Das Buch ist ein leidenschaftliches Plädoyer für einen historisch-kritischen Umgang mit den Quellen, von denen jede historische Arbeit über Jesus auszugehen hat. Specht will aufrütteln und zeigen, dass die Unzuverlässigkeit der neutestamentlichen Schriften als historische Dokumente ein ernstes, schwieriges und grundlegendes Problem der Jesusforschung sei. Er gibt dem Leser zugleich einen Wegweiser durch eine teilweise in Vergessenheit geratene Literatur in die Hand. Ein Aspekt, der in der ansonsten recht gründlich recherchierten Arbeit fehlt, ist die Frage danach, ob es in akademischen Kreisen Anzeichen für ein erneutes Interesse an dieser Thematik gibt.

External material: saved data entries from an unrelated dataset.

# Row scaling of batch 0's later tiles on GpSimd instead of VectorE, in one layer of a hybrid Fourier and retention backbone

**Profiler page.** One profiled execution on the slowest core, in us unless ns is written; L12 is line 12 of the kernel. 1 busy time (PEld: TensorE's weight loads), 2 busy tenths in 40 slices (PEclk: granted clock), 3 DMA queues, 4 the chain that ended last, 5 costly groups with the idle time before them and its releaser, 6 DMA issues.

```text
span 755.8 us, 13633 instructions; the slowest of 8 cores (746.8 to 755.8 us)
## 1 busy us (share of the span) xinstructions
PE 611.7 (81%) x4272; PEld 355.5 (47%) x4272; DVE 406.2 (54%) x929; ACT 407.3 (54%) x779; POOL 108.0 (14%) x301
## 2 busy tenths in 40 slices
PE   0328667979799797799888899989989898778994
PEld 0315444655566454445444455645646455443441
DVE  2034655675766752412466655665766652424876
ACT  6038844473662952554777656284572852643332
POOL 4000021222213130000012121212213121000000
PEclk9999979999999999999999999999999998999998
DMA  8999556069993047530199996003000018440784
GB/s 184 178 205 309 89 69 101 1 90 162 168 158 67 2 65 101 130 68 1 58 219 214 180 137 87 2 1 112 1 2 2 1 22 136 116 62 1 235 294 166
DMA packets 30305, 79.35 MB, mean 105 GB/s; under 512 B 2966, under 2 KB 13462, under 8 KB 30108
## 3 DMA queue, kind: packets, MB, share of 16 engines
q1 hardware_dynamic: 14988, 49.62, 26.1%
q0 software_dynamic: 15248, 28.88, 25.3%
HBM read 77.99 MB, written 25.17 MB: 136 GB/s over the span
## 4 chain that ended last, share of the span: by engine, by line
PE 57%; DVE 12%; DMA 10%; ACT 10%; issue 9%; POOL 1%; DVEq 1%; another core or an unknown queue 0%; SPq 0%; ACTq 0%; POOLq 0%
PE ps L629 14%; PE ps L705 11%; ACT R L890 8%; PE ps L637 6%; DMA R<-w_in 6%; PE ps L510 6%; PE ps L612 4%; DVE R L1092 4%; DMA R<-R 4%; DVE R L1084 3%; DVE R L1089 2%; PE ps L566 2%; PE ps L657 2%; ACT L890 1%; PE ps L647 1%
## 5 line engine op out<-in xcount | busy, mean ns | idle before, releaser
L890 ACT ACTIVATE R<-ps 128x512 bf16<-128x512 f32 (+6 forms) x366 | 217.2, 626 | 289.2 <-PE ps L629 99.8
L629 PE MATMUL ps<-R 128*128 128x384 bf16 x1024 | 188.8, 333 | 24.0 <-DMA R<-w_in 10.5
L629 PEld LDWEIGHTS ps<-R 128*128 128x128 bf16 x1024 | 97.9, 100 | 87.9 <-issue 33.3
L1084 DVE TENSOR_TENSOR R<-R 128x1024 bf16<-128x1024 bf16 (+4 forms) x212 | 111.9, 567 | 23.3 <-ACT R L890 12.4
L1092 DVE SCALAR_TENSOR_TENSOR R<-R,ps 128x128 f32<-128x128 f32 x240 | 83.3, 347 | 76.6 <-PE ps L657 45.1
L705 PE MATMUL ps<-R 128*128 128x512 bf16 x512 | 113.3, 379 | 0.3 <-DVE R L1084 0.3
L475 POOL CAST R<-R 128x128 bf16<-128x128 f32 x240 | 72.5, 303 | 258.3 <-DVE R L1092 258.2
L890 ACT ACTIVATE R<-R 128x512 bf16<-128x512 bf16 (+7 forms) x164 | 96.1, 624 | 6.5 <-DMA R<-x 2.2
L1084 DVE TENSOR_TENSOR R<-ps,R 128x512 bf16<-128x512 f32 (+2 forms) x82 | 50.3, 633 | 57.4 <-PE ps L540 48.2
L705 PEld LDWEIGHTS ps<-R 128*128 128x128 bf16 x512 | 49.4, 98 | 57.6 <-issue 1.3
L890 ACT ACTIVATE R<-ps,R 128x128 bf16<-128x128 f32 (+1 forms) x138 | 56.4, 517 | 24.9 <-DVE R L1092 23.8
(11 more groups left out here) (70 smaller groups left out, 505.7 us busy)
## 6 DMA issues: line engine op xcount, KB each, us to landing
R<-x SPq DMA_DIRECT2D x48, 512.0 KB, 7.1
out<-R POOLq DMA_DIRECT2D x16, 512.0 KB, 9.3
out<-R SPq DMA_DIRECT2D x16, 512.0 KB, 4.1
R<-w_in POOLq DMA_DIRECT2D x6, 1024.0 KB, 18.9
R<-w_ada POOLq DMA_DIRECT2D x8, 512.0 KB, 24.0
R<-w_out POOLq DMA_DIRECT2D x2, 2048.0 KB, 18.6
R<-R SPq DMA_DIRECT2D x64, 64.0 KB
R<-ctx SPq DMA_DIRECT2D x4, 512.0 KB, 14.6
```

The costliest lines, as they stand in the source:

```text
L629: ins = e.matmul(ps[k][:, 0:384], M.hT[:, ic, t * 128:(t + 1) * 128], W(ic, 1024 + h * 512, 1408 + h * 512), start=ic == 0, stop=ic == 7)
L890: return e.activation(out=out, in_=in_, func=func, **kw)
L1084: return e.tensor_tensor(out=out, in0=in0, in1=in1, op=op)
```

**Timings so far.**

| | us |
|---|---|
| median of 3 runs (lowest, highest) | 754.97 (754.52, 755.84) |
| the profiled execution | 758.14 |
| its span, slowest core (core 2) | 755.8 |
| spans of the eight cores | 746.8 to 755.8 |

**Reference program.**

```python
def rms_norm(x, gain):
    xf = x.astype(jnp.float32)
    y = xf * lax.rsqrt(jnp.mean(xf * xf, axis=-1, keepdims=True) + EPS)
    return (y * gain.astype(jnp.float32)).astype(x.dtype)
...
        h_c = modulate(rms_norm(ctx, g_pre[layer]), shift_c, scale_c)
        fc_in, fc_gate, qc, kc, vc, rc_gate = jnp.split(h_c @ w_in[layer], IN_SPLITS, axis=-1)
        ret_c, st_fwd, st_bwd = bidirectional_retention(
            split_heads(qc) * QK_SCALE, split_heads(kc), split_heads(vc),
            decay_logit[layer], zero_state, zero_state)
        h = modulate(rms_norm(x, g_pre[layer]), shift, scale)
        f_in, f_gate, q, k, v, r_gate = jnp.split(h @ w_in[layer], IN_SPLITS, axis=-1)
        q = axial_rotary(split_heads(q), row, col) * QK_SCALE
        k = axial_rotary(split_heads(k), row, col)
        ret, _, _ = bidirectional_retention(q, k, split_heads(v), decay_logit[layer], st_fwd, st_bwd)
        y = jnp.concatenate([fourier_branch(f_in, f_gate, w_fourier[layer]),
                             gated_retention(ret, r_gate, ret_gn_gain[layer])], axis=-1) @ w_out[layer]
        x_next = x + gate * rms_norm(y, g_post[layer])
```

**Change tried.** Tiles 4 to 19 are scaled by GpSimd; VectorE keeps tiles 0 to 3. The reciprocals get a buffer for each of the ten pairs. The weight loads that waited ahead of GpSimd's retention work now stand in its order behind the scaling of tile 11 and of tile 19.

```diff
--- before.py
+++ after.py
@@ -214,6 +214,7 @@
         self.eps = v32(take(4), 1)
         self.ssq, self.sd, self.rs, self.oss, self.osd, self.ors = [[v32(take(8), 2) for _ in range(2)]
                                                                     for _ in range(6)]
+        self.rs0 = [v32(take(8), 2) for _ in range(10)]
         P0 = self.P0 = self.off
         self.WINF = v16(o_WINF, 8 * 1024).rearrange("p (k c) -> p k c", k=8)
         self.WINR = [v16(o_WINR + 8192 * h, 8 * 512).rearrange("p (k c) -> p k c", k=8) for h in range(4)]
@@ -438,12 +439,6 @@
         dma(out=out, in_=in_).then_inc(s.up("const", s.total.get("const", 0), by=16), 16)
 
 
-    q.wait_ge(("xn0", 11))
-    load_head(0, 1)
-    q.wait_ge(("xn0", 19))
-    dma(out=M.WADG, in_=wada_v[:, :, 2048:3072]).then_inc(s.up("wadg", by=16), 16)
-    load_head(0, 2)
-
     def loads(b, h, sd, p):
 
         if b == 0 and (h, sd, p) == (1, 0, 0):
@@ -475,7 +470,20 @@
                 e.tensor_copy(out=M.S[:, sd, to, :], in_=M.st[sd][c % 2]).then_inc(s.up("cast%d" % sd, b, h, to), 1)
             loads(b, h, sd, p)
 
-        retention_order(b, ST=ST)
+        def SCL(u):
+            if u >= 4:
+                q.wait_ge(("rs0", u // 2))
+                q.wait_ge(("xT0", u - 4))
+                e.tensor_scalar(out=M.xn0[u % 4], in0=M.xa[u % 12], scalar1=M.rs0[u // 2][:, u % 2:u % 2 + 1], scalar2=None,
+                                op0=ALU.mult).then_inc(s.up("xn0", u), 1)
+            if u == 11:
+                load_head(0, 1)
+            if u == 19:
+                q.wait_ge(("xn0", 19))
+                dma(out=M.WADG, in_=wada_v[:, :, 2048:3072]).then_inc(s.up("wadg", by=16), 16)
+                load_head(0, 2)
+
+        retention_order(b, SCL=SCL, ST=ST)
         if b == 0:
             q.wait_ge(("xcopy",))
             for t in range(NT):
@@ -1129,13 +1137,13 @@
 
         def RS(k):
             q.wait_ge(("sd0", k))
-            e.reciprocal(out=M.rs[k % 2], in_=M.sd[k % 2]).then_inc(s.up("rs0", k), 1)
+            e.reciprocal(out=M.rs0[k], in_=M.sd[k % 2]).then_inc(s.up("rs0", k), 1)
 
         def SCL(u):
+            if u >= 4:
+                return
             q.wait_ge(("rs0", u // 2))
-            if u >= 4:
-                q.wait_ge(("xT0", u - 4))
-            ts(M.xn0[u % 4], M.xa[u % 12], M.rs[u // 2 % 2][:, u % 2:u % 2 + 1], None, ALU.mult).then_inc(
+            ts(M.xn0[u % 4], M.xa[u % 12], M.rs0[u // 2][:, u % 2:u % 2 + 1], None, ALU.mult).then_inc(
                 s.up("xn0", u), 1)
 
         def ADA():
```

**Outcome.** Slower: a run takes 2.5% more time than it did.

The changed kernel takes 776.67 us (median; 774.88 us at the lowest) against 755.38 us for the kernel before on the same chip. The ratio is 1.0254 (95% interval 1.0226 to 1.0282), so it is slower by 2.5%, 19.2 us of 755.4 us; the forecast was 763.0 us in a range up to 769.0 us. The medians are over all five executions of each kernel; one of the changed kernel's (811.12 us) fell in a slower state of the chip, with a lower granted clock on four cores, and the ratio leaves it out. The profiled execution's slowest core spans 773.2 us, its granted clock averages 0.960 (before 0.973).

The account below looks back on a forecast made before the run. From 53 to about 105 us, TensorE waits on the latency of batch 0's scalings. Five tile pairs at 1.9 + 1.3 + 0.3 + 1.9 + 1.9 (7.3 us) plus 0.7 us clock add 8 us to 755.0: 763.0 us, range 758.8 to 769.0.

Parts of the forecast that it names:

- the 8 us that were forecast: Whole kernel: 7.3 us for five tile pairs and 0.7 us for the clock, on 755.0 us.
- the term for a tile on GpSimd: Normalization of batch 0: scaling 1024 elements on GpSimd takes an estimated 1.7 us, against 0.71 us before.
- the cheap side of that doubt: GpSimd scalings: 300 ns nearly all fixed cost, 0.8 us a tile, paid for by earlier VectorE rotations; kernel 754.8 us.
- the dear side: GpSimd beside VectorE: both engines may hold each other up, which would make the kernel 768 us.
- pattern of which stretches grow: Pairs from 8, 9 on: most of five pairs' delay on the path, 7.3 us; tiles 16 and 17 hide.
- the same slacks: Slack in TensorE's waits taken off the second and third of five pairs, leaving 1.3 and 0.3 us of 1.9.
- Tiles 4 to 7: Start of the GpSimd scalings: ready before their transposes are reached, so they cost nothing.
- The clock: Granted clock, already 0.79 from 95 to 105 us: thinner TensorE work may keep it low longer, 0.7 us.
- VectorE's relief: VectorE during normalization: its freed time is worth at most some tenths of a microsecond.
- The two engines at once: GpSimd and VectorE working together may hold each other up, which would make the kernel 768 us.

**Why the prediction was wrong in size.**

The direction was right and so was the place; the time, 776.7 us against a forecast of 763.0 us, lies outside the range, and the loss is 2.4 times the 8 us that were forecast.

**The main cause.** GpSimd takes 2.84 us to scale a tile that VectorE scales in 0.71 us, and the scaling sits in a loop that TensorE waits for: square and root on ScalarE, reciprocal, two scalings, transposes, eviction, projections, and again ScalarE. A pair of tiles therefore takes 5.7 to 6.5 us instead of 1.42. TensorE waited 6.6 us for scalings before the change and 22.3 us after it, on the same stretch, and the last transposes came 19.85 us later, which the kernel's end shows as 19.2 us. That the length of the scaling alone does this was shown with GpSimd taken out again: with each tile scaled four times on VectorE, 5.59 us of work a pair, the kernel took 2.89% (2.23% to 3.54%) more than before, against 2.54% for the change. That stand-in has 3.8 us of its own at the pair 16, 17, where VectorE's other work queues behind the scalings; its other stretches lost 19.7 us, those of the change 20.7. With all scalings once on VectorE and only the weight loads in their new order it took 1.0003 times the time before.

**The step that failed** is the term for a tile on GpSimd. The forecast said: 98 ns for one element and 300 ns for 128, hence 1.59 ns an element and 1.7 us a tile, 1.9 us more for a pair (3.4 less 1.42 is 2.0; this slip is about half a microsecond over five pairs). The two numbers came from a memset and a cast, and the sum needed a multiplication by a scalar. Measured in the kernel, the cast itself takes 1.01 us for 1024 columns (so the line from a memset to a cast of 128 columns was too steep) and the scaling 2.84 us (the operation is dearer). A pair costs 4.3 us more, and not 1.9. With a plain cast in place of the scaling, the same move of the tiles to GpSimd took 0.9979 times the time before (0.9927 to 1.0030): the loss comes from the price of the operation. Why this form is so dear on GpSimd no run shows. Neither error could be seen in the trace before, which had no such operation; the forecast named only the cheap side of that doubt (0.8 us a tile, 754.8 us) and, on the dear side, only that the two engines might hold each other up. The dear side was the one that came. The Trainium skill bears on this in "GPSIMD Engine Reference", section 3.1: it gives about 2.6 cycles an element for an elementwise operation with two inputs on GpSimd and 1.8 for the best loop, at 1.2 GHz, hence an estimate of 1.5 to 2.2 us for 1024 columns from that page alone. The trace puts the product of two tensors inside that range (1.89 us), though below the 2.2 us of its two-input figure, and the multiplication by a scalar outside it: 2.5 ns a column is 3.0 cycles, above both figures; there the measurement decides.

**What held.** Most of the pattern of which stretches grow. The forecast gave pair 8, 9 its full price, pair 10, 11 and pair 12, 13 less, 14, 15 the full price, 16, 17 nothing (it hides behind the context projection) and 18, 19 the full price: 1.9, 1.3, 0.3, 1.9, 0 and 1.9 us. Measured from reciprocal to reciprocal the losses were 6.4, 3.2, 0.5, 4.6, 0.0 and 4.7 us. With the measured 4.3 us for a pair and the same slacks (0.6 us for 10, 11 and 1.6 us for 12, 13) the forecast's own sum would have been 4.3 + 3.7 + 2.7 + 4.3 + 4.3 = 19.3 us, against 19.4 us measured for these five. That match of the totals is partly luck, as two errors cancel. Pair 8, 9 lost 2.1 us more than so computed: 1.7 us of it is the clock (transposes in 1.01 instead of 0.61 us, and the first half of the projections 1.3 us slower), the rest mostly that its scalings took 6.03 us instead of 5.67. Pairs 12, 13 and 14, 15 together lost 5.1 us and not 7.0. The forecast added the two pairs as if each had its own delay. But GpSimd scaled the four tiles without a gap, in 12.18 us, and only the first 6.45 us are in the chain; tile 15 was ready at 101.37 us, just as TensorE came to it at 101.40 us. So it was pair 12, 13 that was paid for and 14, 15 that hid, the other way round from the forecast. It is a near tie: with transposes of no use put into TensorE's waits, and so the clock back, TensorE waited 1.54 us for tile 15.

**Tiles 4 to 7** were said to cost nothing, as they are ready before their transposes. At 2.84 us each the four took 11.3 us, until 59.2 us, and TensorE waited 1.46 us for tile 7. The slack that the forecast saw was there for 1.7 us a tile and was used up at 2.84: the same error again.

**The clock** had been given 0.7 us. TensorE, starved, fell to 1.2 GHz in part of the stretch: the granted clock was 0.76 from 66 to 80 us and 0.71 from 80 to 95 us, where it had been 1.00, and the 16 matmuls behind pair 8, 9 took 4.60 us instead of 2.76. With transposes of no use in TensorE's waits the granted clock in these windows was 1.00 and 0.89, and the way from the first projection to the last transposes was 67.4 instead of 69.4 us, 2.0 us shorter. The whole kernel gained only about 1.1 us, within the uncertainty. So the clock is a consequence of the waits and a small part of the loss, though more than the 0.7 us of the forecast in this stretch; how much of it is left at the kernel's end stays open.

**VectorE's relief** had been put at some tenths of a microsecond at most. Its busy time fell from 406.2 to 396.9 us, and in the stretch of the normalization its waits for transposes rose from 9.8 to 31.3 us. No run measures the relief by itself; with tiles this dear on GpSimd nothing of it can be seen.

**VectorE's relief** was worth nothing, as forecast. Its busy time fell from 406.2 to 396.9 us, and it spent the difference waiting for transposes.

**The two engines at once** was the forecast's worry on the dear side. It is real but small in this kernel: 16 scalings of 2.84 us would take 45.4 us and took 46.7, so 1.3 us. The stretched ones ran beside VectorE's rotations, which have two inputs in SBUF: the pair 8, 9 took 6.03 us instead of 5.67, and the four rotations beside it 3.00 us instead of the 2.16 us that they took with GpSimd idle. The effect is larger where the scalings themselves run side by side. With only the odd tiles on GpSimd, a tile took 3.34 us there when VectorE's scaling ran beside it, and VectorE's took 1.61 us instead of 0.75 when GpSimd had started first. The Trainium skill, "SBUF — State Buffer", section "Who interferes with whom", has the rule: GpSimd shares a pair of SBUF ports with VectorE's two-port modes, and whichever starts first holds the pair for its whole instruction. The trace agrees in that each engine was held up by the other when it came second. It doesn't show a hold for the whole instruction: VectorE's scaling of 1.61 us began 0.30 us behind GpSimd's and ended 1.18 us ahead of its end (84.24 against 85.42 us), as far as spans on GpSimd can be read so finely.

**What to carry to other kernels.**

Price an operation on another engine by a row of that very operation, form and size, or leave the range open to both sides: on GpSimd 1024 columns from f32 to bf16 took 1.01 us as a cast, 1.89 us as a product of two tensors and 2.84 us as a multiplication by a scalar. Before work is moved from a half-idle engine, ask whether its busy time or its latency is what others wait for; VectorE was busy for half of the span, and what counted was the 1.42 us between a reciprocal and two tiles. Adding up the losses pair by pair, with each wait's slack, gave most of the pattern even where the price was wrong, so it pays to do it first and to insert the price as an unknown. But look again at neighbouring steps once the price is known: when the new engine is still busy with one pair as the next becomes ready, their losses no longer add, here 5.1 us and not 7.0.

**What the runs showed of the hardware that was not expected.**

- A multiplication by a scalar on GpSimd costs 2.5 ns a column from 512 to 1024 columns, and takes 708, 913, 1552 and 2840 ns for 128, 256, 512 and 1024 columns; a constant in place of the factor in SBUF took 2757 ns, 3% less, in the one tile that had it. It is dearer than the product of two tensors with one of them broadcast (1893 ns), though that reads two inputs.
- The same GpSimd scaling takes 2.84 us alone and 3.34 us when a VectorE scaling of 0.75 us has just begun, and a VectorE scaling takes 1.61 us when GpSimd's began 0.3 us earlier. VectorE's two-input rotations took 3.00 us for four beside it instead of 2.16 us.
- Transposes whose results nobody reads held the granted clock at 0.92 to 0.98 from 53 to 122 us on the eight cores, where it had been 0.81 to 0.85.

Hier wären Hinweise auf
The Incredible Shrinking Son of Man von Robert M. Price und
The Messiah Myth von Thomas L. Thompson nützlich gewesen. Außerdem hätten Stellungnahmen, welche die Idee eines mythischen Christus ablehnen, etwas eingehender behandelt werden können. Es ist schließlich kein Geheimnis, dass im Internet heftige Diskussionen über die Geschichtlichkeit Jesu stattfinden, und dass prominente Theologen wie Marc Goodacre und Bart D. Ehrman die Gültigkeit der hier angesprochenen Grundfrage anzweifeln. Diese Anmerkungen fallen aber angesichts der zahlreichen Stärken dieses Buches kaum ins Gewicht.